The longer, more drawn out answer goes as follows. See the image to understand the notation I use:
- AOE + BOD + BOA + DOE = 360
- AOE + BOD = 90 + 36 = 126
- BOA + DOE = 360 - AOE - BOD = 234
- Since the sum of a triangle's angles is 180, ODE = (180 - DOE) / 2
- Likewise, OBA = (180 - BOA) / 2
- Since CDE is 180, CDO = 180 - ODE = 180 - (180 - DOE) / 2
- Likewise, CBA is 180, so CBO = 180 - OBA = 180 - (180 - BOA) / 2
- The interior angles of the irregular polygon CBOD add up to 360, so CBO + CDO + BOD + BCD = 360.

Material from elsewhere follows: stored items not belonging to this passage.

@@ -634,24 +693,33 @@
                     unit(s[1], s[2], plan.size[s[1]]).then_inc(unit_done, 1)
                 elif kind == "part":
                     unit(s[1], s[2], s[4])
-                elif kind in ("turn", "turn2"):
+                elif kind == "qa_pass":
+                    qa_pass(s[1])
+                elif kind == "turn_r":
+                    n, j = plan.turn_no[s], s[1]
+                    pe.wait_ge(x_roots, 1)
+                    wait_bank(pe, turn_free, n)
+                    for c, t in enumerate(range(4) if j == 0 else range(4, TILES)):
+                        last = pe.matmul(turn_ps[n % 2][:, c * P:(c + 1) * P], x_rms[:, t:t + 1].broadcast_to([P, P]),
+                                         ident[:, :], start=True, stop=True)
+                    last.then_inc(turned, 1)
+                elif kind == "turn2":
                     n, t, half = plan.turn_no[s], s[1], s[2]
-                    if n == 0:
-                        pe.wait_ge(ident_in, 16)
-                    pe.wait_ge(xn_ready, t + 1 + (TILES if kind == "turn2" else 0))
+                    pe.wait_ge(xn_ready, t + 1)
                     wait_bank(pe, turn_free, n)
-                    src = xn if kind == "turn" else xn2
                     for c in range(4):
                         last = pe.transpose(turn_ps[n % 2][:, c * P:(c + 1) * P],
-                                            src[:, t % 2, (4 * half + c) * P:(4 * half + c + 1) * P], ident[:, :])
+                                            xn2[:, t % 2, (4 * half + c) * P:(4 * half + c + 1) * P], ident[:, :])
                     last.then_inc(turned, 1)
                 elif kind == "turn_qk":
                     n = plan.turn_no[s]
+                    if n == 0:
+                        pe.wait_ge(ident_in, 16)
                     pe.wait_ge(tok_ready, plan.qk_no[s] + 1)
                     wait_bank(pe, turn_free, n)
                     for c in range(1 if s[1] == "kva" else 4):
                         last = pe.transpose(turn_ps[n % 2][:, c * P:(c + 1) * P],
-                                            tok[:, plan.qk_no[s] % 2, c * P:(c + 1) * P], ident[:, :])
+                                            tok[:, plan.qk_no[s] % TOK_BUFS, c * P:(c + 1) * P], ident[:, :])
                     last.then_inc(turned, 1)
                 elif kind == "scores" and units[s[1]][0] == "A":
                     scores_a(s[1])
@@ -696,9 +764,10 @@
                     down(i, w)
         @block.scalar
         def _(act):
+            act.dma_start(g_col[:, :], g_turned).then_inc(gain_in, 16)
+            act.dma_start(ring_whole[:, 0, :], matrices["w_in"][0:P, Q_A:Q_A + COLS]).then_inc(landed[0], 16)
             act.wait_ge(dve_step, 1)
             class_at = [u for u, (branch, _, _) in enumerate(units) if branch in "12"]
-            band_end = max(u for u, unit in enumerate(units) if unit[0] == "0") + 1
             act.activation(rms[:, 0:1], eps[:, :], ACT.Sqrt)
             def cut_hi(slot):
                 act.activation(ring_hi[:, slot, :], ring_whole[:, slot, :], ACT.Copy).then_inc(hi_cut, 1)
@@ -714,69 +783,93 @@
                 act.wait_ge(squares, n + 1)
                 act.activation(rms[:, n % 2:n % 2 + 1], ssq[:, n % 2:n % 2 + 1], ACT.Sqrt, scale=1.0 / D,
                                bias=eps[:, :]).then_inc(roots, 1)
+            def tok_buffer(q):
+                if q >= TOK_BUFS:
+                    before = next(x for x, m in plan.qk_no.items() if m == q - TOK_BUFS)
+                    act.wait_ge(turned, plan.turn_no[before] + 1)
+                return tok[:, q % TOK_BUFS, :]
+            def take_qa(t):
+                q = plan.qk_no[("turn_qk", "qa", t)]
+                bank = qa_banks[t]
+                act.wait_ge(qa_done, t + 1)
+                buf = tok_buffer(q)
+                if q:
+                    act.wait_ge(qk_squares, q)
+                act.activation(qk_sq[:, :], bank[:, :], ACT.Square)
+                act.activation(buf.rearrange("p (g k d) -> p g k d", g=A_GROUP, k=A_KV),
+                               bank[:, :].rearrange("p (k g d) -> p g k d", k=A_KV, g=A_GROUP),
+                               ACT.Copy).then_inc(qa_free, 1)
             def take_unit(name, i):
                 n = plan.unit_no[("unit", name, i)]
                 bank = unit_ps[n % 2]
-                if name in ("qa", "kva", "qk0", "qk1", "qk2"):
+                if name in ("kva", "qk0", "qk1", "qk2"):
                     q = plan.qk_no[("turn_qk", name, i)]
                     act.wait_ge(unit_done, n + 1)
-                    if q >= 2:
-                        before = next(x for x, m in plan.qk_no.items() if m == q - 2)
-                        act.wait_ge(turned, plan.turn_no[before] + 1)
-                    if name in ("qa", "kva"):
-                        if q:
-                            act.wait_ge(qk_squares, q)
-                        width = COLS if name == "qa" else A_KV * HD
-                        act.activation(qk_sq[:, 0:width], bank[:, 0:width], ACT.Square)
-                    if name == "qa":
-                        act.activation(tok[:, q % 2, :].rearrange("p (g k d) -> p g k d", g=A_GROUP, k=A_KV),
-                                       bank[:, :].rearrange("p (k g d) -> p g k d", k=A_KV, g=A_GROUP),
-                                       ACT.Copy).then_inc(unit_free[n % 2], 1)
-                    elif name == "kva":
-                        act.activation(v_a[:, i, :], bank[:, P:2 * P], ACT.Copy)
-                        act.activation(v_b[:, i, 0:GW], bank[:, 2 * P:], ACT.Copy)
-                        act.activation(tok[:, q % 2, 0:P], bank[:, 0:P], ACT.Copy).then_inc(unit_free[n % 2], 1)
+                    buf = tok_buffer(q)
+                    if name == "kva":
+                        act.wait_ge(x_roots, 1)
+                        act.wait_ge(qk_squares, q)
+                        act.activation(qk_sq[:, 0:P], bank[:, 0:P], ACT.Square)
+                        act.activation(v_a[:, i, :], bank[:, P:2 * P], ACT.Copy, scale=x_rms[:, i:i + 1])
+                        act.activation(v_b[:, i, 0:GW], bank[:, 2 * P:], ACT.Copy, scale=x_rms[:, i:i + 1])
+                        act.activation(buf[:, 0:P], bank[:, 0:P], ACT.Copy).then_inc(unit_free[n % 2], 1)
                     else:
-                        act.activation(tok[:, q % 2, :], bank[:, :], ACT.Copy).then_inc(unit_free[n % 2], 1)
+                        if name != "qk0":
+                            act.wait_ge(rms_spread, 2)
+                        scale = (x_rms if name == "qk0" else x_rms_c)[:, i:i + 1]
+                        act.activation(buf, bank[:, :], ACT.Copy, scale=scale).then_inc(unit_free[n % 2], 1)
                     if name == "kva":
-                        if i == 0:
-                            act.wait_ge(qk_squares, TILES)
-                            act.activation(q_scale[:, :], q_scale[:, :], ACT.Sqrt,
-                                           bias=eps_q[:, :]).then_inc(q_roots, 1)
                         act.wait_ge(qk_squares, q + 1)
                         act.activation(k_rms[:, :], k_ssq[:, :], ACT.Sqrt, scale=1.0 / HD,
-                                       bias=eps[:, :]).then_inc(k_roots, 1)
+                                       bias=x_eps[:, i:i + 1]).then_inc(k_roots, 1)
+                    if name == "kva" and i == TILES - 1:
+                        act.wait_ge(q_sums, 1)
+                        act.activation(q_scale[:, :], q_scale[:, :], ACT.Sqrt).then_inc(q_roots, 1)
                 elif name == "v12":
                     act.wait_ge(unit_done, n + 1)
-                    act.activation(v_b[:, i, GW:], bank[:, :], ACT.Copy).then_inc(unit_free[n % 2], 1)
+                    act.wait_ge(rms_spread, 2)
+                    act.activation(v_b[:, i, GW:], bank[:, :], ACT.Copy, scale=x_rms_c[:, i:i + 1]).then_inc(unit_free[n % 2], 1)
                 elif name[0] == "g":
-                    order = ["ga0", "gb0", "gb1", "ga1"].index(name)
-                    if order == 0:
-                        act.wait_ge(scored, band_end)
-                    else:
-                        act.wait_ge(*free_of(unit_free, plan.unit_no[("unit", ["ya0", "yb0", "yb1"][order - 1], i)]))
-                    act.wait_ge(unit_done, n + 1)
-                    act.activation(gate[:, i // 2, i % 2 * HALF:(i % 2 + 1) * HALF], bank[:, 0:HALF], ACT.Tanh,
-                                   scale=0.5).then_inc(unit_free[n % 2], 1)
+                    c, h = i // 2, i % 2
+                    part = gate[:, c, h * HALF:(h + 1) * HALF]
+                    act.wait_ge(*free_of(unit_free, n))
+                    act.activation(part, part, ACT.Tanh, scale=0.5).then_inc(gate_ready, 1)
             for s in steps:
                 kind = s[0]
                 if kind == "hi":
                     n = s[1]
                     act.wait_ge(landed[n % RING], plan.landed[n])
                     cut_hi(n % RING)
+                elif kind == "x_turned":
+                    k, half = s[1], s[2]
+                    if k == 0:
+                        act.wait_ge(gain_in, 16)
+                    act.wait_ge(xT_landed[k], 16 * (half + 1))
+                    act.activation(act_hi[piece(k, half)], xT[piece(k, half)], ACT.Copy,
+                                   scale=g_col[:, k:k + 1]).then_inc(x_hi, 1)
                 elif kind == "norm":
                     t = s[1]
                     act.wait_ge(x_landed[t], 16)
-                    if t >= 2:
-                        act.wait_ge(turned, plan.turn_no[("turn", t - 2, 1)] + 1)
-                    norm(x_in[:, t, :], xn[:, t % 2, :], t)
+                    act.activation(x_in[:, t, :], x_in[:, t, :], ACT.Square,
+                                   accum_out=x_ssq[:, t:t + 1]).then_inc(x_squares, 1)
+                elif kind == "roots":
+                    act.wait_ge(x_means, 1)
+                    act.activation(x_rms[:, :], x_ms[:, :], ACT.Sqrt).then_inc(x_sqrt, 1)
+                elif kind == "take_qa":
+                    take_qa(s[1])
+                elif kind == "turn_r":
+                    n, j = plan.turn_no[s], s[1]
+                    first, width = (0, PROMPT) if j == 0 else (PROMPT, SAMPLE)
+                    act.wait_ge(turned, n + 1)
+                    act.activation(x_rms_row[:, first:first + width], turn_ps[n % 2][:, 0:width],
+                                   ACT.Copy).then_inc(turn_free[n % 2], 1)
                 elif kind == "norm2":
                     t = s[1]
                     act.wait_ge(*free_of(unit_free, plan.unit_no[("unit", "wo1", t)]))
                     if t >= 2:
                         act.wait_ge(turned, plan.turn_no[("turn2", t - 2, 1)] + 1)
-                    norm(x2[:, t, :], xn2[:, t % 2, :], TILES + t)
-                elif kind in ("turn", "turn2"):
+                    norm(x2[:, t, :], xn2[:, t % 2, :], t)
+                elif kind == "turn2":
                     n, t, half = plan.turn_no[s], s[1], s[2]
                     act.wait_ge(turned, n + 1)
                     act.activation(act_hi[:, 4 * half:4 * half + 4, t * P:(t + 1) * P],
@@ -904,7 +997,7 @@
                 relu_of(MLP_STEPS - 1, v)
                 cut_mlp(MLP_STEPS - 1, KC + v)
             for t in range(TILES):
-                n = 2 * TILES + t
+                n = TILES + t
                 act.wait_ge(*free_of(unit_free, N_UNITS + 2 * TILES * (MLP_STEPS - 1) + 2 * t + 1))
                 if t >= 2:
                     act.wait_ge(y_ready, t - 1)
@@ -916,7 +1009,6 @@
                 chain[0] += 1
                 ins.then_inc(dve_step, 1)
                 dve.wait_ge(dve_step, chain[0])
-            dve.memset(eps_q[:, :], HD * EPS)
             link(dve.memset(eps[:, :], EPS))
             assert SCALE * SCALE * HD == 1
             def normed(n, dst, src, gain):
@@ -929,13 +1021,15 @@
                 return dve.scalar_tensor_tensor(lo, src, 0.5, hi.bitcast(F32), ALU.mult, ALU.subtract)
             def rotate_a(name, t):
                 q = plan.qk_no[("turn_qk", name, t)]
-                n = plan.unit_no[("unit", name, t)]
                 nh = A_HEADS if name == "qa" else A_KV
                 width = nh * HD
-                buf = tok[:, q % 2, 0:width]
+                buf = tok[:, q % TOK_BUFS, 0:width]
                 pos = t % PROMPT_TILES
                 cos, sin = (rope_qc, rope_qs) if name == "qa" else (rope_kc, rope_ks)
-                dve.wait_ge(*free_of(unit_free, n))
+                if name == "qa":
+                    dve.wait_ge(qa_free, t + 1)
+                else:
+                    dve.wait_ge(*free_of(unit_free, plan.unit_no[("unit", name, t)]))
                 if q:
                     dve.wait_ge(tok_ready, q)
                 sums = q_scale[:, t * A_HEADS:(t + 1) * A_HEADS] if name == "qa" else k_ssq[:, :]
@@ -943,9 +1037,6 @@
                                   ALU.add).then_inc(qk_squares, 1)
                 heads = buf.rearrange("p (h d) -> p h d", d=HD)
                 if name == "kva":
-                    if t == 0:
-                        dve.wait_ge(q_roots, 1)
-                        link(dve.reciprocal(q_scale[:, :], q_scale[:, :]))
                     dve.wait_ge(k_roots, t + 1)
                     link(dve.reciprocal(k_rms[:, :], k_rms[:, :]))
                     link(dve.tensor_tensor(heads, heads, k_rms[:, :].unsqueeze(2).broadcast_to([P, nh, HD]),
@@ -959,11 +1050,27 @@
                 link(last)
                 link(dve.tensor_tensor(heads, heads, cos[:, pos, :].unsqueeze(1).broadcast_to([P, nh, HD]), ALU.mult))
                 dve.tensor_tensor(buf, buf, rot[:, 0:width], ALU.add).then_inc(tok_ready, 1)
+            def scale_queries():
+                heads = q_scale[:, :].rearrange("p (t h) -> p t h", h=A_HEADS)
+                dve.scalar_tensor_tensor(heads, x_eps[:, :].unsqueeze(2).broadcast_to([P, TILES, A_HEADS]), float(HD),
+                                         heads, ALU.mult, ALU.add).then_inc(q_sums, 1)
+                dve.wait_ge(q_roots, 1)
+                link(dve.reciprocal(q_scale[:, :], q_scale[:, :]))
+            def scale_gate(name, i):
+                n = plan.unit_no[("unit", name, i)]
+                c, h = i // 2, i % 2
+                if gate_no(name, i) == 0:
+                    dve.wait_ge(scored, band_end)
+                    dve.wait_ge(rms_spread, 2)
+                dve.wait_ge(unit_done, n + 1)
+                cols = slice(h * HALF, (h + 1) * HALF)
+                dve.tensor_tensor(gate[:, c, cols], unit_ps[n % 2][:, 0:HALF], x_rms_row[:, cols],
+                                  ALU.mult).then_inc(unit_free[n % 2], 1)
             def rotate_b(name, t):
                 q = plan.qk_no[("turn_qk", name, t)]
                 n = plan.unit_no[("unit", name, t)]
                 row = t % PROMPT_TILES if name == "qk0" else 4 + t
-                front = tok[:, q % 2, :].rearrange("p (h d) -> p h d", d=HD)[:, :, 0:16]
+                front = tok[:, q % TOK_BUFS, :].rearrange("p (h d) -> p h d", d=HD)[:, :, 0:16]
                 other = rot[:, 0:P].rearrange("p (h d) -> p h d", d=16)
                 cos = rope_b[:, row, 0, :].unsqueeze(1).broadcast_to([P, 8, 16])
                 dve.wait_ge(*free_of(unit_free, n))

- Substituting what we already found, 180 - (180 - BOA)/2 + 180 - (180 - DOE)/2 + 36 + BCD = 360
- Cleaning it all up, we get 180 + (BOA + DOE)/2 + 36 + BCD = 360
- As we found in line 3, BOA + DOE = 234, so substituting that in, 180 + 117 + 36 + BCD = 360
- Finally, solving for BCD (360 - 36 - 117 - 180) we get our answer, 27
Note: The long drawn out method shown above is a way to derive the formula for the secant theorem. You do not need to use this method every time. Just remember, large angle minus small angle, all divided by 2. That is it.